Mary Stevenson Cassatt was born in Allegheny City, now part of Pittsburgh, Pennsylvania. She spent her early years with her family in France and Germany. From 1860 to 1862, she studied at the Pennsylvania Academy of the Fine Arts, and by 1865 she convinced her parents to let her study in Paris, where she took private lessons from leading academic painter JJean-Léon Gérômeean.
She honed her skills and practiced by copying the works and techniques of the old masters and spent her time sketching. She funded her studies and travels in Europe with portrait commissions painted in oils in her early career.
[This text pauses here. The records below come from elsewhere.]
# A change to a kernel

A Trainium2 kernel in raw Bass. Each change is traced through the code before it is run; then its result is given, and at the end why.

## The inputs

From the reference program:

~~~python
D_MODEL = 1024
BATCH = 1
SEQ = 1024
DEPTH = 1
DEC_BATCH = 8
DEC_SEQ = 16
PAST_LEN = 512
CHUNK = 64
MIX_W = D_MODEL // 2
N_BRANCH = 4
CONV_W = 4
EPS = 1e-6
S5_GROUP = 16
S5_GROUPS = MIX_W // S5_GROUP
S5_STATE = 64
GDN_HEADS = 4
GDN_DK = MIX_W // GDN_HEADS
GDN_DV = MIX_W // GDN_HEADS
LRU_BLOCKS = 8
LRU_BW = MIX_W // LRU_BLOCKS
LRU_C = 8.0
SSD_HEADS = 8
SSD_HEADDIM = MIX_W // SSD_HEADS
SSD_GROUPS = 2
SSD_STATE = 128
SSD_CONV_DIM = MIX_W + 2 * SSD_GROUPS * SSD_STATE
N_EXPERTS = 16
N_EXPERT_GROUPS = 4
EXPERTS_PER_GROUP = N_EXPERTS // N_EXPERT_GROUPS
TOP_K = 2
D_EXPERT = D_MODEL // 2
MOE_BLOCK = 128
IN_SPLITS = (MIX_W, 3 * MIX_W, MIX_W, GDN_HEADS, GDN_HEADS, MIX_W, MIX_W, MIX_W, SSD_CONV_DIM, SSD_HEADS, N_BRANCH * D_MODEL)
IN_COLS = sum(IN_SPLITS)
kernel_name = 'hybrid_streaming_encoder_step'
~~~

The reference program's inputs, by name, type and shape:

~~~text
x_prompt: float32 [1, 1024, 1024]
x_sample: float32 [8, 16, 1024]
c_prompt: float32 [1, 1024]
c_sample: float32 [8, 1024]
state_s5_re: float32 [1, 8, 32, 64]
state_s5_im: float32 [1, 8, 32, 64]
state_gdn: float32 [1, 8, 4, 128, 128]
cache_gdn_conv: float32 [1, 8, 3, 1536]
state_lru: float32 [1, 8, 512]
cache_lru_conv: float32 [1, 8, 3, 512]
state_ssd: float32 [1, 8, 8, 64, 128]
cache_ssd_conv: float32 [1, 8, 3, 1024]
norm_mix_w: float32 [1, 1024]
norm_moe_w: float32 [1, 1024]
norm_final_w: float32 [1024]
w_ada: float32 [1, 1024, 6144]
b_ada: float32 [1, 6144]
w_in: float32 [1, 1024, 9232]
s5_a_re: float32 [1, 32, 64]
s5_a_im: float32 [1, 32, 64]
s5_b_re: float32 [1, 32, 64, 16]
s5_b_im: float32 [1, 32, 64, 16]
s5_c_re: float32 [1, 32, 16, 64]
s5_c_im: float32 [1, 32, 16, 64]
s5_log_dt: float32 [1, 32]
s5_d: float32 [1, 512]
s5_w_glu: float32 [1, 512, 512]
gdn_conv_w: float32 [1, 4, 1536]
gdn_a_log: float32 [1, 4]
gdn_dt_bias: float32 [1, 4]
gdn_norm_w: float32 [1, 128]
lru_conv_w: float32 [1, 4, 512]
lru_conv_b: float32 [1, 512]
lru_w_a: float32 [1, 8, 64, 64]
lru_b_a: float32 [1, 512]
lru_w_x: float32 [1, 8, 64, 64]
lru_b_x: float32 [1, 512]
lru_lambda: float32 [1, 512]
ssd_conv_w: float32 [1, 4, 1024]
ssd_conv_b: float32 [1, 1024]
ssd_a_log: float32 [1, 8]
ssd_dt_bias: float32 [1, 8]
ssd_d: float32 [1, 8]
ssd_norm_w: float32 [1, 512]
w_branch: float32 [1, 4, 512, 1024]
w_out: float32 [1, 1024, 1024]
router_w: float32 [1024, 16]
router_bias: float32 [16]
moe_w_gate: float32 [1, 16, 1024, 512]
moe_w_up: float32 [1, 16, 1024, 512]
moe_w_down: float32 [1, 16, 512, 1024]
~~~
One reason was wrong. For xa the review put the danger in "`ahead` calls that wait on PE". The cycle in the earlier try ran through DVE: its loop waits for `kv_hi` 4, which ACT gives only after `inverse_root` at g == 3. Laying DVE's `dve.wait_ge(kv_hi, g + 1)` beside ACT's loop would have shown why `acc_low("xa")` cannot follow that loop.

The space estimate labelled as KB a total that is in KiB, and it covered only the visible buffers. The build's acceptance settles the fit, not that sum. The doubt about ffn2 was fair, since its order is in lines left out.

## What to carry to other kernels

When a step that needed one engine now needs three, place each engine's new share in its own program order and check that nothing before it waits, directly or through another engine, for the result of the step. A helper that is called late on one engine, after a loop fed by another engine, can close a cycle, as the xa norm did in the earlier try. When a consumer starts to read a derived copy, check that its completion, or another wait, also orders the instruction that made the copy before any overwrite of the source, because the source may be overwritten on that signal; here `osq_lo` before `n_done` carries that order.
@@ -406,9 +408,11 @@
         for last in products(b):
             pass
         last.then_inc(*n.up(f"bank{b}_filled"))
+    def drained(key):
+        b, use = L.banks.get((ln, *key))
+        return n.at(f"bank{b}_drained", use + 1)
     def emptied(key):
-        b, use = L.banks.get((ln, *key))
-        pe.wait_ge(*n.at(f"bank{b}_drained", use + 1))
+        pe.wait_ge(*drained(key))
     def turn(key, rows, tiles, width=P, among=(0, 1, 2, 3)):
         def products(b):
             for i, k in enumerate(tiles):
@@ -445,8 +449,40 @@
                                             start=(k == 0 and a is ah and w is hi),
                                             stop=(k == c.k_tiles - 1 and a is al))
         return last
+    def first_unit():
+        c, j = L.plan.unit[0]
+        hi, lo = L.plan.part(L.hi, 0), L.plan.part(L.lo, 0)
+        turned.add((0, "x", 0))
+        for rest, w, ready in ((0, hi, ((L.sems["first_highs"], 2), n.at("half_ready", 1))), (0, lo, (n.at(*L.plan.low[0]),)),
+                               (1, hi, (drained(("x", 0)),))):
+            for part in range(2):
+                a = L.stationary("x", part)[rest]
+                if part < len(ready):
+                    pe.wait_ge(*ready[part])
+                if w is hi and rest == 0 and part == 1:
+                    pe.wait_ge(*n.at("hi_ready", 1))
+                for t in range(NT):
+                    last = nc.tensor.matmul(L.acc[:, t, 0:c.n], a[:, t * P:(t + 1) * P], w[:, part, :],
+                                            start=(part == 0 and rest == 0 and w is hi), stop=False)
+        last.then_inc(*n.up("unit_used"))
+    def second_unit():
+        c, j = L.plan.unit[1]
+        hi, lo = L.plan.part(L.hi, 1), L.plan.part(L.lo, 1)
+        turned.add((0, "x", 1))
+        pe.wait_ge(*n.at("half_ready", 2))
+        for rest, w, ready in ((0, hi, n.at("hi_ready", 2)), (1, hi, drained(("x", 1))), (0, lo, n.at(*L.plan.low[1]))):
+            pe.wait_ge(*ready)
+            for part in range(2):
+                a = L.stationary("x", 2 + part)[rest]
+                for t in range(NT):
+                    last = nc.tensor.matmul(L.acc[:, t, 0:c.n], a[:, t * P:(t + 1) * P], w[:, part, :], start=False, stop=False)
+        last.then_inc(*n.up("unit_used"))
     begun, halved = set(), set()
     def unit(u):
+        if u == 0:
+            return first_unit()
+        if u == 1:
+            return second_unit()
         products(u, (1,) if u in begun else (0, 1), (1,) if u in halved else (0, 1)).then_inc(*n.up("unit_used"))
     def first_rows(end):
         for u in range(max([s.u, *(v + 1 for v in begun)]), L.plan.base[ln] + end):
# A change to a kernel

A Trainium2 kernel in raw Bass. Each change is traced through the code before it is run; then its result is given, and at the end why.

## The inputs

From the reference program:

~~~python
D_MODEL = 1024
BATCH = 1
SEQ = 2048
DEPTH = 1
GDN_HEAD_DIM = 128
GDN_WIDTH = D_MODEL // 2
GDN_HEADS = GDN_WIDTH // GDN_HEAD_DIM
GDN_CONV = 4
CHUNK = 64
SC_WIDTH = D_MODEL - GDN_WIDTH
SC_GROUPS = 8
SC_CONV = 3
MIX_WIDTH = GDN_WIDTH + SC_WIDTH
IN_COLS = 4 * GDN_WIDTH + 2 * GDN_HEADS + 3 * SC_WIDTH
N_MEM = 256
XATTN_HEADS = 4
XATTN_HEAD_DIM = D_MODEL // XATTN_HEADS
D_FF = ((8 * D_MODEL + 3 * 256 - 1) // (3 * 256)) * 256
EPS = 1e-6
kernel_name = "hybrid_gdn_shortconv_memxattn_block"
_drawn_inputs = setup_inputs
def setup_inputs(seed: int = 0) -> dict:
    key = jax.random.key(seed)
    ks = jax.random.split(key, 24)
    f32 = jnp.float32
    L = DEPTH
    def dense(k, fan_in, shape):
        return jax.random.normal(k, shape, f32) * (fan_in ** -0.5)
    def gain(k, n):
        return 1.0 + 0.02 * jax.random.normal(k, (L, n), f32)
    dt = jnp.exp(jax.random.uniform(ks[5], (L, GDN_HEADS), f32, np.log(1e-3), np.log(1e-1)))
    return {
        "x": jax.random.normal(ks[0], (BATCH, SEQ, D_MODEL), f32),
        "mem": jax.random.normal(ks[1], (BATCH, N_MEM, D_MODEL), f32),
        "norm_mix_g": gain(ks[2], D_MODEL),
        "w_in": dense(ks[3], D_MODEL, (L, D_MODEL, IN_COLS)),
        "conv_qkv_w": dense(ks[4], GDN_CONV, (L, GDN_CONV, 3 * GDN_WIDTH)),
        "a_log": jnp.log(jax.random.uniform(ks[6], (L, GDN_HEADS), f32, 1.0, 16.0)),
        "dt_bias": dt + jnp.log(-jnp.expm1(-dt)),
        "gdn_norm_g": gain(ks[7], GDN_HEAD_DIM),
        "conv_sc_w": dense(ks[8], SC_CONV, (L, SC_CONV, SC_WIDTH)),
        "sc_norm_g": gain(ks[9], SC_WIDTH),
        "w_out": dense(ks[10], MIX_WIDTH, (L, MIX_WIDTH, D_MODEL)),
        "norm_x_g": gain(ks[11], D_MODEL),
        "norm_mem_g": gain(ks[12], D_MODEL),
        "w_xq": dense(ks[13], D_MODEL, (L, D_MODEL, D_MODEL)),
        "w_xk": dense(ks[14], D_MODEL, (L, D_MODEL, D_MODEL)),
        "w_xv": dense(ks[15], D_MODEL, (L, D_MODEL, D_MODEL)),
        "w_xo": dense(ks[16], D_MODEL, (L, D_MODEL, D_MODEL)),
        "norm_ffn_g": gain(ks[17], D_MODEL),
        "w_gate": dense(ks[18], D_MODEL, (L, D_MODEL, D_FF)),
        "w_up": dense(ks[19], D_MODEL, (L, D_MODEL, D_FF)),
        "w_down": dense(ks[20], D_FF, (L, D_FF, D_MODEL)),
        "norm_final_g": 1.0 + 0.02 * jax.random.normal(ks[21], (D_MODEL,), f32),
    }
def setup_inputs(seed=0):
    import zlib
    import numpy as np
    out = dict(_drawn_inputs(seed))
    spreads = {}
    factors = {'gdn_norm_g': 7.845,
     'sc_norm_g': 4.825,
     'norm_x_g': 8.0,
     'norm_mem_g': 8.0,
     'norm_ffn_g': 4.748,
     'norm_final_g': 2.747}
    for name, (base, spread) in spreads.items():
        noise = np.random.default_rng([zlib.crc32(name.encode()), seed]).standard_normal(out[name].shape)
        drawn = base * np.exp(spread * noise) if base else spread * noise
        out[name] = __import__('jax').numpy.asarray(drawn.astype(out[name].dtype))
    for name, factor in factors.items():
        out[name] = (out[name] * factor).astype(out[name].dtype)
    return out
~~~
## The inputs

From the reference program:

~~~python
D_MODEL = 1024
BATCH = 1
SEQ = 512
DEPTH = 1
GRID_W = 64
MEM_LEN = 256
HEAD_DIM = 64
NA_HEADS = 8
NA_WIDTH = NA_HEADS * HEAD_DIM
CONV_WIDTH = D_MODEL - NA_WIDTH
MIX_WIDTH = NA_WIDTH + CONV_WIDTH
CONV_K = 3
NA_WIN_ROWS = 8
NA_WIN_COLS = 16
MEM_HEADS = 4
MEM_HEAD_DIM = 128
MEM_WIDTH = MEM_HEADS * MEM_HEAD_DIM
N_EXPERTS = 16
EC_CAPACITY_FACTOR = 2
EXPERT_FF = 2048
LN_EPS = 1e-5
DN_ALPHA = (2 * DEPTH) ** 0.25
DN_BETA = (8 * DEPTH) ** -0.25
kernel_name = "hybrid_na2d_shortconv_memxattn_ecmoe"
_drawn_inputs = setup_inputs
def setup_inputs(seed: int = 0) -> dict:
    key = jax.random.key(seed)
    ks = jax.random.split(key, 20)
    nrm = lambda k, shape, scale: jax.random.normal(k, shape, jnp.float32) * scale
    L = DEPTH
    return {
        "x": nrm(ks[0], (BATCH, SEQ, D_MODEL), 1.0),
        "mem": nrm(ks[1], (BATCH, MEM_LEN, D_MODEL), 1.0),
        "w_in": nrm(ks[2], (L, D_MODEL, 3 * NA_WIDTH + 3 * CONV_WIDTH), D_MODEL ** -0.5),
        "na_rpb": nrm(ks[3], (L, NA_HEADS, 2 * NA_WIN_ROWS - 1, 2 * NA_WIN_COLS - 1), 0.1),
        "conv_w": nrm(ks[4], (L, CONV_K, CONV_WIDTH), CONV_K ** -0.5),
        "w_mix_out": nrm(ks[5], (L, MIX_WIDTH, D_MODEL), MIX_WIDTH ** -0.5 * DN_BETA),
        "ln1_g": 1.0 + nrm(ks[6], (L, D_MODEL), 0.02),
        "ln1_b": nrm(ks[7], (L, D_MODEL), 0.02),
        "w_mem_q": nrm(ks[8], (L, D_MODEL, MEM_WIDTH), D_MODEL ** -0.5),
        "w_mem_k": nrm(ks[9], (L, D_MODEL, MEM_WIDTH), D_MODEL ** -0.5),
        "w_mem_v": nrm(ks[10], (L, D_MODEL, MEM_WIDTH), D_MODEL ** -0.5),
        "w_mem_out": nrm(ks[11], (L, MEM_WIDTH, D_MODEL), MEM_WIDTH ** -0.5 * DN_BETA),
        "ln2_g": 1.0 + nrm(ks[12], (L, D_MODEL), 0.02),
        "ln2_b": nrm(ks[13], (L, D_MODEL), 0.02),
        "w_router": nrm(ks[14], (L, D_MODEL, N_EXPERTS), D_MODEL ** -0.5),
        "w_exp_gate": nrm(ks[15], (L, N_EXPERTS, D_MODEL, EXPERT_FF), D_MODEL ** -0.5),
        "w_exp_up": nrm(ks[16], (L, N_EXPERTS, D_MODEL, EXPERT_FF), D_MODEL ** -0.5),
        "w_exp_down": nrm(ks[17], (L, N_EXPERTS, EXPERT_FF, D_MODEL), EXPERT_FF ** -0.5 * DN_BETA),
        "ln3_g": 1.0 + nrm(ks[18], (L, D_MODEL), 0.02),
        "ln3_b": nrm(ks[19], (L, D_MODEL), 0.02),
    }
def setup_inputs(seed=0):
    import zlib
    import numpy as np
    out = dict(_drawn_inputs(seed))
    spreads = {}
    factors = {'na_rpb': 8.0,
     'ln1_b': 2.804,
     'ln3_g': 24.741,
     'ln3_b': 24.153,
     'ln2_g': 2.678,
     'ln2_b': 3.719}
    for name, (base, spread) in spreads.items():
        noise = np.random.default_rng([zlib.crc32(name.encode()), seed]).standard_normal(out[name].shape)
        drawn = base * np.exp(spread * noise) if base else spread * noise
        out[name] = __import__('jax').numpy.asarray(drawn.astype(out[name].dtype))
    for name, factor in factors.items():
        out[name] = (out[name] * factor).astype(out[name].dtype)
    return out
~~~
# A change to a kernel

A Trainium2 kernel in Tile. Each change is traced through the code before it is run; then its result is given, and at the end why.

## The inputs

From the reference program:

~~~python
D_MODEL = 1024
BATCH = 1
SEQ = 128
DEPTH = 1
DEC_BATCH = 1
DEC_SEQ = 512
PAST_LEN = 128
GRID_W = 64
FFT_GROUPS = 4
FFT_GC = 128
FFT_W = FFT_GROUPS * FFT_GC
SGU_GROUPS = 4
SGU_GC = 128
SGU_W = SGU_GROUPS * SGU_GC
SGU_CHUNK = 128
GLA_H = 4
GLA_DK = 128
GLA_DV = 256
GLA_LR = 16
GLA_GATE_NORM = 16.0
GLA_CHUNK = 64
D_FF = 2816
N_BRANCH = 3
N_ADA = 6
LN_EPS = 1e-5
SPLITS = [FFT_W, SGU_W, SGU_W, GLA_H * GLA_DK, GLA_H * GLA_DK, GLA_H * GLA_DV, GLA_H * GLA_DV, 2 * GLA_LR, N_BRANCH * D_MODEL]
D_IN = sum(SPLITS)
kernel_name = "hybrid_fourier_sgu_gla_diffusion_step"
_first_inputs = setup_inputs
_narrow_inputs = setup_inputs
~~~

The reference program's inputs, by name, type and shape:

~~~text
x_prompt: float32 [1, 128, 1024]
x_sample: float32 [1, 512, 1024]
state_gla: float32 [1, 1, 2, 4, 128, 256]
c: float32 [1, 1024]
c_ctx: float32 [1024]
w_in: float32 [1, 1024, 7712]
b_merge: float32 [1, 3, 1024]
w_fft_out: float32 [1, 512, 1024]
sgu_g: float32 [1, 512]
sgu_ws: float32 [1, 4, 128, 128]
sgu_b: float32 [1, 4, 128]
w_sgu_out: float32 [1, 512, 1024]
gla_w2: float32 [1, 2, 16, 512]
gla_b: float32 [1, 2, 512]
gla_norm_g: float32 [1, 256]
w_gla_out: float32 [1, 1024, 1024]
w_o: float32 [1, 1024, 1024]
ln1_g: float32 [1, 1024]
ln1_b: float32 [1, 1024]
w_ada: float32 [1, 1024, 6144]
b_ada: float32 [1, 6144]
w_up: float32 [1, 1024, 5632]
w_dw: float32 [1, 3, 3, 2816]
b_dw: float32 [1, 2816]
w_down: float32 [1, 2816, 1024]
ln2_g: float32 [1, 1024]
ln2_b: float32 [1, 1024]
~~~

In 1868, her painting The Mandolin Player was accepted at the Paris Salon and was the first time her work was represented there.
Mary was an astounding impressionistic artist who created a unique style that differentiated her from other artists. While she began her astonishing art career with oils, it was later in life that she discovered her love of watercolors, gouache, and pastels.
With these new mediums, she experimented with various techniques such as drawing, painting, drypoint etching, aquating, and monotype printing. Mary created hundreds of fascinating portraits that helped her hone her one-of-a-kind style that is still easily recognizable today.
Mary was passionate and enchanted with observing people during their day-to-day lives, capturing simple and ordinary moments of family, friends, and neighbors. These portraits remained candid, yet Mary remained respectful and careful not to trespass into their lives, ensuring she did not disrupt their daily routines.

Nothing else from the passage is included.